Je place sous ce titre, L’Empire Knouto-Germanique et la Révolution sociale, seconde livraison, conformément aux intentions de l’auteur, le contenu des derniers feuillets (à partir de la ligne 27 du feuillet 138) du grand manuscrit de Bakounine (moins la note des feuillets 286-340, note qui a été publiée par Max Nettlau au tome Ier des Œuvres). Cette suite du manuscrit aurait dû être imprimée par mes soins dès l’été de 1871, et elle l’eût été si les ressources matérielles n’eussent manqué. Elle paraît enfin, au complet et en sa forme authentique, trente-six ans après le moment où l’auteur avait espéré qu’elle pourrait voir le jour.

En tête de cette partie du manuscrit, Bakounine a écrit, comme titre de chapitre, les mots : Sophismes historiques de l’École doctrinaire des communistes allemands. Mais ce titre ne répond pas au contenu de cette seconde livraison.

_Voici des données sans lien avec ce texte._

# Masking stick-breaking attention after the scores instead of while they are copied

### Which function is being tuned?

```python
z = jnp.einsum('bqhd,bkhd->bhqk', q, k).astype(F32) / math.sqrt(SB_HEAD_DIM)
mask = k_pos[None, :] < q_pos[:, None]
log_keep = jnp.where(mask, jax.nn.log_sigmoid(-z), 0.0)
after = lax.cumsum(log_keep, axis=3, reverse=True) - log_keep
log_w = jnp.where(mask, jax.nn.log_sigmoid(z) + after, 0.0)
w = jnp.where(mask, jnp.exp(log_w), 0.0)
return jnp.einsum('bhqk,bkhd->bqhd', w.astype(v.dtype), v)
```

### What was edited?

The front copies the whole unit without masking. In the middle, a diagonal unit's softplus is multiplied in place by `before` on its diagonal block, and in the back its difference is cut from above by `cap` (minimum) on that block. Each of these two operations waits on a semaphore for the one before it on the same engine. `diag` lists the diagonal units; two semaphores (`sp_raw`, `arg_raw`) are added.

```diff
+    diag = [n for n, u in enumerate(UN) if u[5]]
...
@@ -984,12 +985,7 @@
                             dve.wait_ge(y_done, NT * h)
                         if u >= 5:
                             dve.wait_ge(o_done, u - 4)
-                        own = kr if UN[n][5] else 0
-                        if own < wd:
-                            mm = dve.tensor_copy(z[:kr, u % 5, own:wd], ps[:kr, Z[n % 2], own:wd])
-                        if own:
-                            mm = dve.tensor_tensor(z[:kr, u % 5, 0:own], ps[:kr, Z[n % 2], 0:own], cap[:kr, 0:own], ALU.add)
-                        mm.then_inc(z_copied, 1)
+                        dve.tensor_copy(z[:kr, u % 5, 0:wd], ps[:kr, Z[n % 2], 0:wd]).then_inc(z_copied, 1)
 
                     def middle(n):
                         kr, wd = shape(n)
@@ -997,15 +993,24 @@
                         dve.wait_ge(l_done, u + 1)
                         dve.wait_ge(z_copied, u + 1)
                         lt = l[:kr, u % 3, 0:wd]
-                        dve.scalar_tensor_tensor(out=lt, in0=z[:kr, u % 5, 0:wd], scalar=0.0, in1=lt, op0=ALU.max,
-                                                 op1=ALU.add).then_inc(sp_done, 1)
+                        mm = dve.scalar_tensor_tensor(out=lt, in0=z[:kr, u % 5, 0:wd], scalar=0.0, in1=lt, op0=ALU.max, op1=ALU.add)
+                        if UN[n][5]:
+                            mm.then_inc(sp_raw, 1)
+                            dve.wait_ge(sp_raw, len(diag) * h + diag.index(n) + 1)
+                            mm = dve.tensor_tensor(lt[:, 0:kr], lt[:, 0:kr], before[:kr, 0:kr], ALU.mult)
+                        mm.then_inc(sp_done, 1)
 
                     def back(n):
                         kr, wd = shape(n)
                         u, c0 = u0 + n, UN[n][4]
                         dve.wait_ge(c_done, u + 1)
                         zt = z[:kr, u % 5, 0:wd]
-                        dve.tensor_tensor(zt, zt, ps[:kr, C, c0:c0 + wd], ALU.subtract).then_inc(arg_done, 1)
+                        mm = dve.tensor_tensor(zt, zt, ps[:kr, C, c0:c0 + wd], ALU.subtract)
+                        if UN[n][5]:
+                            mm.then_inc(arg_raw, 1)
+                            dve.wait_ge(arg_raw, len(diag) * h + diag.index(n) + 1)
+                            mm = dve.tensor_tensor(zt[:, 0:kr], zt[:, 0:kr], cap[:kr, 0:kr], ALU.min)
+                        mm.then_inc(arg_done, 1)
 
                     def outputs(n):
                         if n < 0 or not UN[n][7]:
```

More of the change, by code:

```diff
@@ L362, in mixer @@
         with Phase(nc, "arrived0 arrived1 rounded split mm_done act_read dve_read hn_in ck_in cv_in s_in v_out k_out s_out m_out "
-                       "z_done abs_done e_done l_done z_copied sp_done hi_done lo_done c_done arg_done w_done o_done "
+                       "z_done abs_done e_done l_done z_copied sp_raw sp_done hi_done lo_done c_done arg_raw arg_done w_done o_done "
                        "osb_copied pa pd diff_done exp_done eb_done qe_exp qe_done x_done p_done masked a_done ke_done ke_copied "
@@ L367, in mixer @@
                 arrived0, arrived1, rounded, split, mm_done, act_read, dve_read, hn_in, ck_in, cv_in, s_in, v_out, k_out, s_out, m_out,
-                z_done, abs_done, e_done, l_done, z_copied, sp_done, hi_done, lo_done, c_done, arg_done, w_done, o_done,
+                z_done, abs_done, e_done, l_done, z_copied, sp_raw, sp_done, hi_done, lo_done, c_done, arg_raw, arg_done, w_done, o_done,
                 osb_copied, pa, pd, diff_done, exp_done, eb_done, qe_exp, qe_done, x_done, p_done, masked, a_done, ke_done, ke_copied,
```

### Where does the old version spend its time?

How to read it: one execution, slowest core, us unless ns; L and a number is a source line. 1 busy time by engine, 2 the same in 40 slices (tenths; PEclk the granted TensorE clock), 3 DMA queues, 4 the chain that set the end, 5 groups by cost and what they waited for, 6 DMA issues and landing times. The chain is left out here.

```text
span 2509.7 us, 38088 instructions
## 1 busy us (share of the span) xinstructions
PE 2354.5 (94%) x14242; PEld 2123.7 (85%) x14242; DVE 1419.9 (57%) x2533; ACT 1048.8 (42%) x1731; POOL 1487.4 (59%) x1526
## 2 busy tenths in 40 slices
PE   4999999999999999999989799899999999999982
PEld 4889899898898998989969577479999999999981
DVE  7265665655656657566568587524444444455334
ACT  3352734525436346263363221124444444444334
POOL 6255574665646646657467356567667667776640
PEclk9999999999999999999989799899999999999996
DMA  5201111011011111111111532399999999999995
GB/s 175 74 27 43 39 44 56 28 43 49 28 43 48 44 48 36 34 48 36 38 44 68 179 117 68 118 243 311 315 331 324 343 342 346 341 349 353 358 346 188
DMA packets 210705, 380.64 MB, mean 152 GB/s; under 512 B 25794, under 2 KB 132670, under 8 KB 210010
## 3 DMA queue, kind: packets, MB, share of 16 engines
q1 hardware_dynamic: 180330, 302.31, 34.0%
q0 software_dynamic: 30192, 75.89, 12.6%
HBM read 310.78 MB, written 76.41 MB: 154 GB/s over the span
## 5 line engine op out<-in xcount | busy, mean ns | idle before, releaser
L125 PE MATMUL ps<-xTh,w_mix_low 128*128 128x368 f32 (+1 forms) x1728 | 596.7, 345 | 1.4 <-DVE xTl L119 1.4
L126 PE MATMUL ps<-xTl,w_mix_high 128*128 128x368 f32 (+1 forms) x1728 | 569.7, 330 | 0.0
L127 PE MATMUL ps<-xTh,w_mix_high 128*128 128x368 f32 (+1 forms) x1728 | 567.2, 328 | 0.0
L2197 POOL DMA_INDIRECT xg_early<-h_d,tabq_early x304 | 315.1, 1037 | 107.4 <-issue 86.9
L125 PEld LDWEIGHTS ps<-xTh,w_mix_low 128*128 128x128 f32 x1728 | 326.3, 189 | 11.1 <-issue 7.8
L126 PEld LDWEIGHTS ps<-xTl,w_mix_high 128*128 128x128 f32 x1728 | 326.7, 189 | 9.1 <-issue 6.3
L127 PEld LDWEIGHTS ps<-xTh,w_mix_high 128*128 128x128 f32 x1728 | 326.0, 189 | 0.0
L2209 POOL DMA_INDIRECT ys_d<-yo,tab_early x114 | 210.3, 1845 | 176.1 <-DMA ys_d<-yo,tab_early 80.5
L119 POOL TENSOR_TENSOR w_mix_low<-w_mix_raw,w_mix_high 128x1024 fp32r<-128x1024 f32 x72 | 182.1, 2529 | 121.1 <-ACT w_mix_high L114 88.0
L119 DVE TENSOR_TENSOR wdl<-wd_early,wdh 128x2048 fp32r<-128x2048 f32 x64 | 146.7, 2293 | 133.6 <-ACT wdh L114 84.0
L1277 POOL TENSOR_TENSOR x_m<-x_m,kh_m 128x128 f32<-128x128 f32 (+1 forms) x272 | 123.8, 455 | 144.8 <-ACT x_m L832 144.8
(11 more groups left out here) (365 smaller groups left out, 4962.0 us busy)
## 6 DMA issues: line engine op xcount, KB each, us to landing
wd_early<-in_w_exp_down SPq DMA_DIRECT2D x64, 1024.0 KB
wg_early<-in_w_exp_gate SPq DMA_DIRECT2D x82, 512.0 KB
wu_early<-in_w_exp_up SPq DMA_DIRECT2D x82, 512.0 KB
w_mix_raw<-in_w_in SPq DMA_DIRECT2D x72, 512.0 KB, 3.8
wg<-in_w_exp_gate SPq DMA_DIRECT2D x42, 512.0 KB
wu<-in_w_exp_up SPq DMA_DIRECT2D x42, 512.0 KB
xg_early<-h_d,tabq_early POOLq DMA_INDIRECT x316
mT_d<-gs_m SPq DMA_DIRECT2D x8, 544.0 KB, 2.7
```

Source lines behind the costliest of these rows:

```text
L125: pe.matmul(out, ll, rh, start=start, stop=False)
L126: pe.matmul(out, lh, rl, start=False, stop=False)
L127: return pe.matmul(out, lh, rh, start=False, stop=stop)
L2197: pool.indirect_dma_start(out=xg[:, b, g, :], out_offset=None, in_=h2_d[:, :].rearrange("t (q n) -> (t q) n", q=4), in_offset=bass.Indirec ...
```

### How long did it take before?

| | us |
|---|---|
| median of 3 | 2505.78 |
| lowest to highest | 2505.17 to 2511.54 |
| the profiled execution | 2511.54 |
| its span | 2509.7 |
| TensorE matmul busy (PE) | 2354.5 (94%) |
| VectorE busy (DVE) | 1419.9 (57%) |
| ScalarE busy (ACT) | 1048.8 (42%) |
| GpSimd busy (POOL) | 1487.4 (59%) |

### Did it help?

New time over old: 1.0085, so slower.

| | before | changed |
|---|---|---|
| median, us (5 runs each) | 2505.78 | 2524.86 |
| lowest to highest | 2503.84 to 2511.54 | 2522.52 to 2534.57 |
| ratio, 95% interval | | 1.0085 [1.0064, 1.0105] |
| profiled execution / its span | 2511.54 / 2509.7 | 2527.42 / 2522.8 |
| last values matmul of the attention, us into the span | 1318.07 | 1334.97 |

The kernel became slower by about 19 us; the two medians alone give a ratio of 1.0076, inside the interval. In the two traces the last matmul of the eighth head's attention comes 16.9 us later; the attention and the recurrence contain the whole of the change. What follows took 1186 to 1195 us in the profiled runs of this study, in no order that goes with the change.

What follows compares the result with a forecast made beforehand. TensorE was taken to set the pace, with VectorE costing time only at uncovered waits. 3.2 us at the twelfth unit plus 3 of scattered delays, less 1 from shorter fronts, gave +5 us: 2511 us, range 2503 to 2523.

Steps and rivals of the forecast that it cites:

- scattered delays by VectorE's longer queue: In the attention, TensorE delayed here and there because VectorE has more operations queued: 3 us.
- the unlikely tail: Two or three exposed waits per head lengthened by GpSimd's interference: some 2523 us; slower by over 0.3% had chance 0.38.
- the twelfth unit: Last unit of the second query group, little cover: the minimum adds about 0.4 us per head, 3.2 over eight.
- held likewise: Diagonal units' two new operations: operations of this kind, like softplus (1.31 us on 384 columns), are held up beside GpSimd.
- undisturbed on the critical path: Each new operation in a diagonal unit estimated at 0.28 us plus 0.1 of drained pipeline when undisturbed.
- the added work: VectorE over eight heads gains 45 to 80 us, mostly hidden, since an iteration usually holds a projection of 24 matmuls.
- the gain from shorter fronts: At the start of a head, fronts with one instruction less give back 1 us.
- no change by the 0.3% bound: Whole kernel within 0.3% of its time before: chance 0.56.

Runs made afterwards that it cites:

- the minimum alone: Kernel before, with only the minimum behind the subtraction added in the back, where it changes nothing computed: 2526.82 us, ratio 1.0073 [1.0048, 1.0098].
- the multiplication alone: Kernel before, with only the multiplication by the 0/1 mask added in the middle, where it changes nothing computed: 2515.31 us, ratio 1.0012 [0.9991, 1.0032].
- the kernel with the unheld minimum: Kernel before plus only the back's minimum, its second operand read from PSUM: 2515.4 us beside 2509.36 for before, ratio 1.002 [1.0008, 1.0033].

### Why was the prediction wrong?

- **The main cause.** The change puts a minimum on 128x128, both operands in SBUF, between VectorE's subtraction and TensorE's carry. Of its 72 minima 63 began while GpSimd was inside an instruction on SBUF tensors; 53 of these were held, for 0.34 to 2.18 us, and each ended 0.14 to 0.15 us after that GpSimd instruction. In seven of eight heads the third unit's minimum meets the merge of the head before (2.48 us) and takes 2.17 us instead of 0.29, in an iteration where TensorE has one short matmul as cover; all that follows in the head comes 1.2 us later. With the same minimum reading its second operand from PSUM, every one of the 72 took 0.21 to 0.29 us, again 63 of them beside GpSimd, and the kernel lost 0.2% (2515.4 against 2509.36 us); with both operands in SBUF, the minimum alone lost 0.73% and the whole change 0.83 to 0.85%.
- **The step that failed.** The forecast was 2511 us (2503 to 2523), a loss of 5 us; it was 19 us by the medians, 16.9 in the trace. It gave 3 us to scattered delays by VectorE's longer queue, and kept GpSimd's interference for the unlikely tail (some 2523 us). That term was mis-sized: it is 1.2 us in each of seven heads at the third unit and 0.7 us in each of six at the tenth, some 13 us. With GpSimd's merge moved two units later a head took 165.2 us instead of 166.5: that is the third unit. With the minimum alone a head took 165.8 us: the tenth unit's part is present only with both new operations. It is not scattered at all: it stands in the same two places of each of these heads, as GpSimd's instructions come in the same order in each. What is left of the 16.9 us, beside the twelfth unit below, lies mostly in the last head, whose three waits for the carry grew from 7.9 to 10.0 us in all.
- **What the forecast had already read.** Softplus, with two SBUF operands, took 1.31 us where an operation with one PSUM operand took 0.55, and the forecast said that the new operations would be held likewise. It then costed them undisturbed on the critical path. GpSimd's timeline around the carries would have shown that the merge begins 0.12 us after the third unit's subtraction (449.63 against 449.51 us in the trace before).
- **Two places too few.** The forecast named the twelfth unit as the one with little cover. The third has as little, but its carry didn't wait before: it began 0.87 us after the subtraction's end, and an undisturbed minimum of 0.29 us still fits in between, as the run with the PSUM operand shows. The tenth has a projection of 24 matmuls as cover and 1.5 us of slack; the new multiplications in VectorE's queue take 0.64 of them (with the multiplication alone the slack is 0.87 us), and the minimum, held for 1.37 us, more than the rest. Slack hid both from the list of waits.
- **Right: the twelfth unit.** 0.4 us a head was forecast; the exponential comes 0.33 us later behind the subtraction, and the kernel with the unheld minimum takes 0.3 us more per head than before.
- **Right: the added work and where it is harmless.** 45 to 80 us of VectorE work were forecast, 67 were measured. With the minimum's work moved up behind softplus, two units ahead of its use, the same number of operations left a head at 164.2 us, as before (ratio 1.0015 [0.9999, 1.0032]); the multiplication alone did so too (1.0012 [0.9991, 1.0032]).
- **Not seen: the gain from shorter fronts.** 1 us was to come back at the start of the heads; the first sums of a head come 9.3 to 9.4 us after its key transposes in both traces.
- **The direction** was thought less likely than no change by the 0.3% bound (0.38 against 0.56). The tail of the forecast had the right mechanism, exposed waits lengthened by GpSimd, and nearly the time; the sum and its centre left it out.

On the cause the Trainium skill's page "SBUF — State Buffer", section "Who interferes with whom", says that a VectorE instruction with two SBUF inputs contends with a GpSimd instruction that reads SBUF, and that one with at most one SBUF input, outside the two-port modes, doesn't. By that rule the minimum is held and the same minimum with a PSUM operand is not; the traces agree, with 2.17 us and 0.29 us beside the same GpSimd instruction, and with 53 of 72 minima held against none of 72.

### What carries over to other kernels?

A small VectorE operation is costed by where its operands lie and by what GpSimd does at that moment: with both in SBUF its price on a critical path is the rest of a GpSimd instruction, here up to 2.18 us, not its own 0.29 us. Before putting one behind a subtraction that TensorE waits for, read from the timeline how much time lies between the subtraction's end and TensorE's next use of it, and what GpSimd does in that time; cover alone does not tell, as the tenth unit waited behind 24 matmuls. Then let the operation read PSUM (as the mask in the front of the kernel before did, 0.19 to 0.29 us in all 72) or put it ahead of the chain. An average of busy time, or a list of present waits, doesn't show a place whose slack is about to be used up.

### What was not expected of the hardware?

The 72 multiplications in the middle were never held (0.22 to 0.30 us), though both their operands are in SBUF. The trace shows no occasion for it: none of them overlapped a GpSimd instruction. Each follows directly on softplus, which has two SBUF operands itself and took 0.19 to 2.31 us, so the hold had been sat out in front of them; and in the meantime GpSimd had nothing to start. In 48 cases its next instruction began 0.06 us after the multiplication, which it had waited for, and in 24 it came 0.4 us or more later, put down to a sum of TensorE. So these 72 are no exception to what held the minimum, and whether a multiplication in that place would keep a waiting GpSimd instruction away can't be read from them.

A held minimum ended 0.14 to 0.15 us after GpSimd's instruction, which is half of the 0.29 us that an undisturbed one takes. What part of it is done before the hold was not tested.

L’auteur commence (feuillets 139-142) par énoncer le principe « qui constitue le fondement essentiel du socialisme positif », à savoir que « les faits donnent naissance aux idées », et que « parmi tous les faits, les faits économiques constituent la base essentielle, le fondement principiel, duquel dérivent nécessairement tous les autres faits, intellectuels et moraux, politiques et sociaux » ; il rappelle que ce principe « a été pour la première fois scientifiquement formulé et développé par Karl Marx ». Bakounine donne naturellement lui-même son adhésion au matérialisme économique, en faisant toutefois une réserve : « Ce principe — dit-il — est profondément vrai lorsqu’on le considère sous son vrai jour, c’est-à-dire à un point de vue relatif ; mais lorsqu’on le pose d’une manière absolue, comme l’unique fondement de tous les autres principes, ainsi que le fait l’école des communistes allemands, il devient complètement faux ».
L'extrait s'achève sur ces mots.